(AIM OF THE EXERCISE)
Find the line holding "10. Message chain" in the entries below. Give it again exactly, along with every line after it up to and including the line holding "at the least.".

(Records from a data source)
────────────────────
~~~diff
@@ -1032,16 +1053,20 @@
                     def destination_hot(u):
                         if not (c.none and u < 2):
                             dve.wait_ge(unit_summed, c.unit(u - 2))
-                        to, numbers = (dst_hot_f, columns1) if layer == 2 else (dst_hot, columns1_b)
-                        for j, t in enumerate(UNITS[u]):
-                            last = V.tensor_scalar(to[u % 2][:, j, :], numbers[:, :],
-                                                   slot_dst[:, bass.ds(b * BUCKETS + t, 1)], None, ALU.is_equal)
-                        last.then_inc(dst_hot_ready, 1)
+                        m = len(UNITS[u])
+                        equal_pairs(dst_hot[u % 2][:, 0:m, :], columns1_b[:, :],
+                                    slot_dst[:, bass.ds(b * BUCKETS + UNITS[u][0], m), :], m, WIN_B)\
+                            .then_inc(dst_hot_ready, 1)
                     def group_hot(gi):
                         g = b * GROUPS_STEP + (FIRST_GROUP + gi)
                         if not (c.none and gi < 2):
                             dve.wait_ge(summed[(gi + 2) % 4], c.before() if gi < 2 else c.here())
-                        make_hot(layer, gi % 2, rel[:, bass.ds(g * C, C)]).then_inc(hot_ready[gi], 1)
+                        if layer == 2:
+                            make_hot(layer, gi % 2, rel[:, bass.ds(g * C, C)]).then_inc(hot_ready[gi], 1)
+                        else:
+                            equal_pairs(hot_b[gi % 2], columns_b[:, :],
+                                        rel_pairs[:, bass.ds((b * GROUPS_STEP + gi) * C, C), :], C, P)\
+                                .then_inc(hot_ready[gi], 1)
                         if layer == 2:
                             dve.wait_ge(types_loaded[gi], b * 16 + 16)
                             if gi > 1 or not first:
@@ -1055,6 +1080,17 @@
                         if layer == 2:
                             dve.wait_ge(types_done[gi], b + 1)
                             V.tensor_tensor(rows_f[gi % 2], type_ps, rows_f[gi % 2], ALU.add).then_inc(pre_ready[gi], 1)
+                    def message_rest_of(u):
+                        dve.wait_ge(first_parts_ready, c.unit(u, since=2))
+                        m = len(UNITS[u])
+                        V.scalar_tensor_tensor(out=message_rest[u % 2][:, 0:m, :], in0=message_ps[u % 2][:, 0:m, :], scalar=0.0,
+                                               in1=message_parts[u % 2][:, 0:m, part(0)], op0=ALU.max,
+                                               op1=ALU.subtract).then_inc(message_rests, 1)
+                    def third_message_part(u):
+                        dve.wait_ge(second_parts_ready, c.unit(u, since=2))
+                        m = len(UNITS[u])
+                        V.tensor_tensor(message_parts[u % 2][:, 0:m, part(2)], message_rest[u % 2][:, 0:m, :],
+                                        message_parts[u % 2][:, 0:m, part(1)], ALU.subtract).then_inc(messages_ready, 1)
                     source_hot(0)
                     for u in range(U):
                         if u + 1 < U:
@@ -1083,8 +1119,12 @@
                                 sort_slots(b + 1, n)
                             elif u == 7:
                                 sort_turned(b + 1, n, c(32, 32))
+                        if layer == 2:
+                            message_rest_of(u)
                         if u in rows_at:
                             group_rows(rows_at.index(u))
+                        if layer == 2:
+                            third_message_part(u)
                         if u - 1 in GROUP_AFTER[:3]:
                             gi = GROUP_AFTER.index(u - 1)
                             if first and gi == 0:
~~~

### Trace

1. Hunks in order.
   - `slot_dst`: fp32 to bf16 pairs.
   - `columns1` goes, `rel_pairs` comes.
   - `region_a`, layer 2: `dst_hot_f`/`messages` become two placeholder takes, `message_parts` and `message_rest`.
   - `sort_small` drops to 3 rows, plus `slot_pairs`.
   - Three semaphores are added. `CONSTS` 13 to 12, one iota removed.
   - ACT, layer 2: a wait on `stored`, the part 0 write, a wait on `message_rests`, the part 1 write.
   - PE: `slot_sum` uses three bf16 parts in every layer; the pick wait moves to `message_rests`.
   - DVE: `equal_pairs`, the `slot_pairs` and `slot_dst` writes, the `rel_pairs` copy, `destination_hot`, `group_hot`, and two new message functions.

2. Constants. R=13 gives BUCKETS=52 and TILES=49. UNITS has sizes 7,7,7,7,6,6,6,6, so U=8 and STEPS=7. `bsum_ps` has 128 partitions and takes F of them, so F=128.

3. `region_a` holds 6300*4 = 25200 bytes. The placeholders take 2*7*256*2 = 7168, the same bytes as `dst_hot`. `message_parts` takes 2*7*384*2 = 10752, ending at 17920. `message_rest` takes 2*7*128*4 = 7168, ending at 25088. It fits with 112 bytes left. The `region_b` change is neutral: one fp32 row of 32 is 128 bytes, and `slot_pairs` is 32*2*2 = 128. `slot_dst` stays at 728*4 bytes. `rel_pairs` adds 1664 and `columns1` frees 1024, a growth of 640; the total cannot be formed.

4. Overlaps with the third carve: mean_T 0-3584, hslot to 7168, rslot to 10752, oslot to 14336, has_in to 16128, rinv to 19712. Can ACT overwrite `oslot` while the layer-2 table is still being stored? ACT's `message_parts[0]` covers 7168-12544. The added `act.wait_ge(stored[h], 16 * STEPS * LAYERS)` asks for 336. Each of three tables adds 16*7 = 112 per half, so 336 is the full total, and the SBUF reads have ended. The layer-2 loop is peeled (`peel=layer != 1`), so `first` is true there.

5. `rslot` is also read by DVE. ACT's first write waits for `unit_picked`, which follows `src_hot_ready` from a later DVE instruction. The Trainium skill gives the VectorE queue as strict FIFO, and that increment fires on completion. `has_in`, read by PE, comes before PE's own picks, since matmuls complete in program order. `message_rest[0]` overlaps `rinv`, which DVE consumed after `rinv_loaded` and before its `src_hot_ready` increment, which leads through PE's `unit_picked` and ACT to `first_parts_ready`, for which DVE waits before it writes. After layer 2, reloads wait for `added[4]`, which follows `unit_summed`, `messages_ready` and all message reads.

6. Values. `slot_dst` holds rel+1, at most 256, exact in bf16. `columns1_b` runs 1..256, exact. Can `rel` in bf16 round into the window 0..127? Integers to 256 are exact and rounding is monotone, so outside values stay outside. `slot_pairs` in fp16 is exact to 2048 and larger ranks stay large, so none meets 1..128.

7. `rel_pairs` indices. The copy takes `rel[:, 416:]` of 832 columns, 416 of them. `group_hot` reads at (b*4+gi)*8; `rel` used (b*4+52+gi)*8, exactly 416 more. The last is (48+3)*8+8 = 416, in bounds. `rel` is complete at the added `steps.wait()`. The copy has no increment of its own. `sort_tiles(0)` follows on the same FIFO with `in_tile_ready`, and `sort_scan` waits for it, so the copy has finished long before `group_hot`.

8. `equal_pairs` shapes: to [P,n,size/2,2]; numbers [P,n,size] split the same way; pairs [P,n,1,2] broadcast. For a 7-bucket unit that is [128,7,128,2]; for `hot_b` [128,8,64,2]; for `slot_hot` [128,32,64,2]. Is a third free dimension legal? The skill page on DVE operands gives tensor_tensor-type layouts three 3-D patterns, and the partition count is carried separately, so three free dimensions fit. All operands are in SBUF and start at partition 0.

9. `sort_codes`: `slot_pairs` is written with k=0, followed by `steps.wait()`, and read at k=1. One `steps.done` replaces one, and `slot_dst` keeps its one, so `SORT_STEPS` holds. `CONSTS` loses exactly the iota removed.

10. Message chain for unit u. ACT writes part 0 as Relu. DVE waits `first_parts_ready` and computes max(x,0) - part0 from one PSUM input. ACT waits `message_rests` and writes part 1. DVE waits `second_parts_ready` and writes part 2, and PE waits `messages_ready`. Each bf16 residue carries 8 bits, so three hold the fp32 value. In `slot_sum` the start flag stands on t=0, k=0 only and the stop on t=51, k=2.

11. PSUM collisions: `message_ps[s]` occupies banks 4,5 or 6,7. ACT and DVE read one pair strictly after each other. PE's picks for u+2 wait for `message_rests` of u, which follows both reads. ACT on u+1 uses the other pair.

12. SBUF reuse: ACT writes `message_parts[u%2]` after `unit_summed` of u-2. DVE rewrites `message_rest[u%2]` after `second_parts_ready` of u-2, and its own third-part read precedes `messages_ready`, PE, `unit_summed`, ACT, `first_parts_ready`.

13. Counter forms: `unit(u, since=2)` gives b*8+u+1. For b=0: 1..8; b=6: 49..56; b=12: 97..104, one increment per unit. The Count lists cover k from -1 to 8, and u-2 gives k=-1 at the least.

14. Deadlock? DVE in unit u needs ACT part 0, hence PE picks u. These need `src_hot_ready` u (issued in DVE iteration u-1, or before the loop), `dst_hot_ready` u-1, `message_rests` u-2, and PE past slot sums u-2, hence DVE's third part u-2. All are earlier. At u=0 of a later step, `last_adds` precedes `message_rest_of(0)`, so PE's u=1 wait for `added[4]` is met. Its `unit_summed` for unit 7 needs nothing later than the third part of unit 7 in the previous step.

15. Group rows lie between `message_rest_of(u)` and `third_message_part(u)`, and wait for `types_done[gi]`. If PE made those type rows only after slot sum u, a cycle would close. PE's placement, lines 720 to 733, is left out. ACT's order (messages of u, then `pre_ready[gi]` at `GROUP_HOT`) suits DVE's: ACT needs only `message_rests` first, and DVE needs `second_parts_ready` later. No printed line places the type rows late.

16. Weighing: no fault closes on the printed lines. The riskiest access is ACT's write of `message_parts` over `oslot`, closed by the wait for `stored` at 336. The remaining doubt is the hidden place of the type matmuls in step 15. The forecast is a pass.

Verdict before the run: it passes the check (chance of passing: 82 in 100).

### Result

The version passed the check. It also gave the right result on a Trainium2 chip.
────────────────────
(TASK SOLUTION)
10. Message chain for unit u. ACT writes part 0 as Relu. DVE waits `first_parts_ready` and computes max(x,0) - part0 from one PSUM input. ACT waits `message_rests` and writes part 1. DVE waits `second_parts_ready` and writes part 2, and PE waits `messages_ready`. Each bf16 residue carries 8 bits, so three hold the fp32 value. In `slot_sum` the start flag stands on t=0, k=0 only and the stop on t=51, k=2.

11. PSUM collisions: `message_ps[s]` occupies banks 4,5 or 6,7. ACT and DVE read one pair strictly after each other. PE's picks for u+2 wait for `message_rests` of u, which follows both reads. ACT on u+1 uses the other pair.

12. SBUF reuse: ACT writes `message_parts[u%2]` after `unit_summed` of u-2. DVE rewrites `message_rest[u%2]` after `second_parts_ready` of u-2, and its own third-part read precedes `messages_ready`, PE, `unit_summed`, ACT, `first_parts_ready`.

13. Counter forms: `unit(u, since=2)` gives b*8+u+1. For b=0: 1..8; b=6: 49..56; b=12: 97..104, one increment per unit. The Count lists cover k from -1 to 8, and u-2 gives k=-1 at the least.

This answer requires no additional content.